石原知事記者会見

平成24年2月23日更新

石原知事定例記者会見

平成24(2012)年2月17日(金曜)
15時02分〜15時24分

知事冒頭発言

【知事】冒頭、私から申し上げることはありません。質問があったら、どうぞ。

質疑応答

【記者】オリンピックについてお伺いします。ローマが財政難から、招致レースから撤退いたしました。東京招致に与える影響について、知事はどのようにお考えでしょうか。

【知事】そんなものはJOC(日本オリンピック委員会)に聞いてくれ。俺に聞いても分からない、そんなものは。はい。

【記者】大阪の橋下(徹)市長が、「船中八策」という公約集を公表したのですが。

【知事】船中八策というのは、俺が最初言い出したんでね。いつの間にか、向こうの方にいっちゃったけれど(笑)。

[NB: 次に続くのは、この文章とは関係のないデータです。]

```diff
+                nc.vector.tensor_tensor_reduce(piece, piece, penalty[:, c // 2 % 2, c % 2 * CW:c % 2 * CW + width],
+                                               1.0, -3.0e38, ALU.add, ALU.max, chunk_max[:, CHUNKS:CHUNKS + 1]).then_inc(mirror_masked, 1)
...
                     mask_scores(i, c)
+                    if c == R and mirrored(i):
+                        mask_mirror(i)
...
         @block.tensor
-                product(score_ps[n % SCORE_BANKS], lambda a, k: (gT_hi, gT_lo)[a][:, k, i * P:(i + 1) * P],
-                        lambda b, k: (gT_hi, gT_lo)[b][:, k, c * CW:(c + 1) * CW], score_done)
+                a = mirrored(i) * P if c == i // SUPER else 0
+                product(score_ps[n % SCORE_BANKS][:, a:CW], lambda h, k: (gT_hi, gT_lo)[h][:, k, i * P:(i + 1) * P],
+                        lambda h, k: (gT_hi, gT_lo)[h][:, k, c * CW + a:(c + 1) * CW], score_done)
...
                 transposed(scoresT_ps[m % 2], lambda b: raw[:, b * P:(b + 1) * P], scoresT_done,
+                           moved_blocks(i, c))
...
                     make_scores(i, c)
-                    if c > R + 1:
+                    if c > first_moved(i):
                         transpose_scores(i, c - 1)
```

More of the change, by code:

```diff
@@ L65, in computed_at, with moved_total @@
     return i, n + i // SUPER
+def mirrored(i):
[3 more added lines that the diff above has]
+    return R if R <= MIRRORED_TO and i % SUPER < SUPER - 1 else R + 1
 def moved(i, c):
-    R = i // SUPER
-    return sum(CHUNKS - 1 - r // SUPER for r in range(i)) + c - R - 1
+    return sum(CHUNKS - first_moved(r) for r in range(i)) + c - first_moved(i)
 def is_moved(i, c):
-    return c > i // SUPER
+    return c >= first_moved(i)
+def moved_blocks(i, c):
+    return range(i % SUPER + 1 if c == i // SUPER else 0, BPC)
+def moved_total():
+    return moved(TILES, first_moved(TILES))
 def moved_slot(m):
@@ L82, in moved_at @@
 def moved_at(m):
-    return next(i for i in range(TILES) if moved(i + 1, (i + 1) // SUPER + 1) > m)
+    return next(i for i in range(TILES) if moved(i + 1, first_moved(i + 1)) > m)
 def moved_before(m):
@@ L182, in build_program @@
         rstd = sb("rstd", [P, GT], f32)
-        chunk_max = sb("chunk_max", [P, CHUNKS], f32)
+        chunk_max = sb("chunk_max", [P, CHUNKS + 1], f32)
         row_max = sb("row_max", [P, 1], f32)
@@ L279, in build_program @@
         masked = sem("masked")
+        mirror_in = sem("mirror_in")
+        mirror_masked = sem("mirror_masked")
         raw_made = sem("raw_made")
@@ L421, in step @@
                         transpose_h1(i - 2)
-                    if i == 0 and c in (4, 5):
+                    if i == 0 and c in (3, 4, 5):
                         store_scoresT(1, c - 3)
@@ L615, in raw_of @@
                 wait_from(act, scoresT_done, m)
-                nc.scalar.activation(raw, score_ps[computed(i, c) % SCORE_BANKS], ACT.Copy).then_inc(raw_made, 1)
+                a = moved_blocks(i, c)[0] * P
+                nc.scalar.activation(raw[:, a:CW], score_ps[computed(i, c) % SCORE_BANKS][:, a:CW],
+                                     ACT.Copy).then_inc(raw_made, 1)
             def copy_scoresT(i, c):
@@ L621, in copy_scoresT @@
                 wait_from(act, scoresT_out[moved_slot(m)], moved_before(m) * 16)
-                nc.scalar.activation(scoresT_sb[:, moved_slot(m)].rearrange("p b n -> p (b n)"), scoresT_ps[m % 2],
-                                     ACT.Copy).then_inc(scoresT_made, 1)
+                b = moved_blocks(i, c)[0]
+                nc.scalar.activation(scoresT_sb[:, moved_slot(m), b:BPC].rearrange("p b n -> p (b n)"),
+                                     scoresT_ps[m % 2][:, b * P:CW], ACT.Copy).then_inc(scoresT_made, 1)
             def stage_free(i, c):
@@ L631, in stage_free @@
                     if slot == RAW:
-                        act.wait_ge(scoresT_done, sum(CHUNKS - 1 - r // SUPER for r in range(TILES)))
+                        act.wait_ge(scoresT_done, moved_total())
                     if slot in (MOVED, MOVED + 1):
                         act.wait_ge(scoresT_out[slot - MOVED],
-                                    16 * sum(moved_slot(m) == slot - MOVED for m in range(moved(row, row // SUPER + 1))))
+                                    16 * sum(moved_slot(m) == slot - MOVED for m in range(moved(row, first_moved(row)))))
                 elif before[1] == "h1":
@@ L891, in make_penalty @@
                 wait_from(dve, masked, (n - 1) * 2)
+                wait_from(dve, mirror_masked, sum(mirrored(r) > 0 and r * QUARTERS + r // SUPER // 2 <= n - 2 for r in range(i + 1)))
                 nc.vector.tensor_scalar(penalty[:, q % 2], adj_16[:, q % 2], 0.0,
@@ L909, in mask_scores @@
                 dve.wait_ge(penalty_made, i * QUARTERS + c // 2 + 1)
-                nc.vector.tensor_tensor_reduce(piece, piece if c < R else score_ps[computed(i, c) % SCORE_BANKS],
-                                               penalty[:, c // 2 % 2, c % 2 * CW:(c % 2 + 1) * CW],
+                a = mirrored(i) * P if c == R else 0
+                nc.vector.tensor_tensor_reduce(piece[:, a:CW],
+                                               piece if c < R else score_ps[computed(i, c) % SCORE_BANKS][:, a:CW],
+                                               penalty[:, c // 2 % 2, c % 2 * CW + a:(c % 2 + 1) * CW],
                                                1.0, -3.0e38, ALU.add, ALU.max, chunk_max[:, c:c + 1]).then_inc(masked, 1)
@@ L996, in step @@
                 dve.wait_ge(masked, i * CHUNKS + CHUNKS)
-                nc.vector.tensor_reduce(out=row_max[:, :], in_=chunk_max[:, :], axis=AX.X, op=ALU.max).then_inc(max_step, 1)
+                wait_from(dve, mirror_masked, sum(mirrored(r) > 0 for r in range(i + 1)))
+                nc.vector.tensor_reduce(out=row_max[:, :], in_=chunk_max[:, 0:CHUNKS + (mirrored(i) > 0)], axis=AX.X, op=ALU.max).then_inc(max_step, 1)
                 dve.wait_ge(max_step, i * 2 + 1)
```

【記者】この内容について、どういうふうに見ていらっしゃいますか。

【知事】あれに大賛成のところはあるね。例えば、首相公選というのは、中曽根(康弘 元内閣総理大臣)さんが、若いころ言っていた。僕も駆り出されて、生まれて初めての政談演説を高崎でやったことがあるけど、色々な条件が当然必要だと思いますね。僕は、いいことだと思いますよ。必ず共和制につながるものじゃないと思うんで、三島由紀夫さんはそれを反対したけれど。
それから、参議院はもう要らないよ。私は二院制はナンセンスだと思う。フランスでも、イギリスの元老院でも、意味が違いますね。ですから、衆議院でやっているのと同じ審議をするんだったら、参議院は要らないと思う。その他この他、私が昔言ったことと随分同じことがあるんで、大変結構だなと思っていますけれども。

【記者】今、お話しのあった参院の廃止というのも入っているのですが、そのほか、道州制であるとか、首相公選制とか、そういうのも盛り込まれているのですが、具体的に、こういうところは賛成だけれど、こういうところはちょっとどうかな、反対というのはありますか。

【知事】僕は、箇条書きに書いてあるのを、ちらっと今朝の新聞で読んだだけだけど、幾つかあるんですよね。それぞれ賛否両論あるでしょう。それを討論したらいいと思いますよ。ただ、もう、国民は飽き飽きしているだろう。何か知らないけれど、議院運営のタクティカル(戦術的)なことで、自民党というのは、本当に優柔不断で、けんかの仕方知らないな。

【記者】知事が応援団長を務めていらっしゃる、「たちあがれ日本」の平沼(赳夫 代表)さんは、この船中八策について、国家観がないというふうに批判したというふうにされていますが。

【知事】そんなことないんじゃない、随分国家観あると思うけど。国家規模の問題じゃないの。僕は、精通していませんけれどね。はい、どうぞ。

【記者】その船中八策なのですが、知事も平沼さんですとか亀井(静香 国民新党代表)さんと船中八策のようなものをいろいろ協議されていると思うのですが、その整合性はいかがでしょう。「(大阪)維新の会」の船中八策と。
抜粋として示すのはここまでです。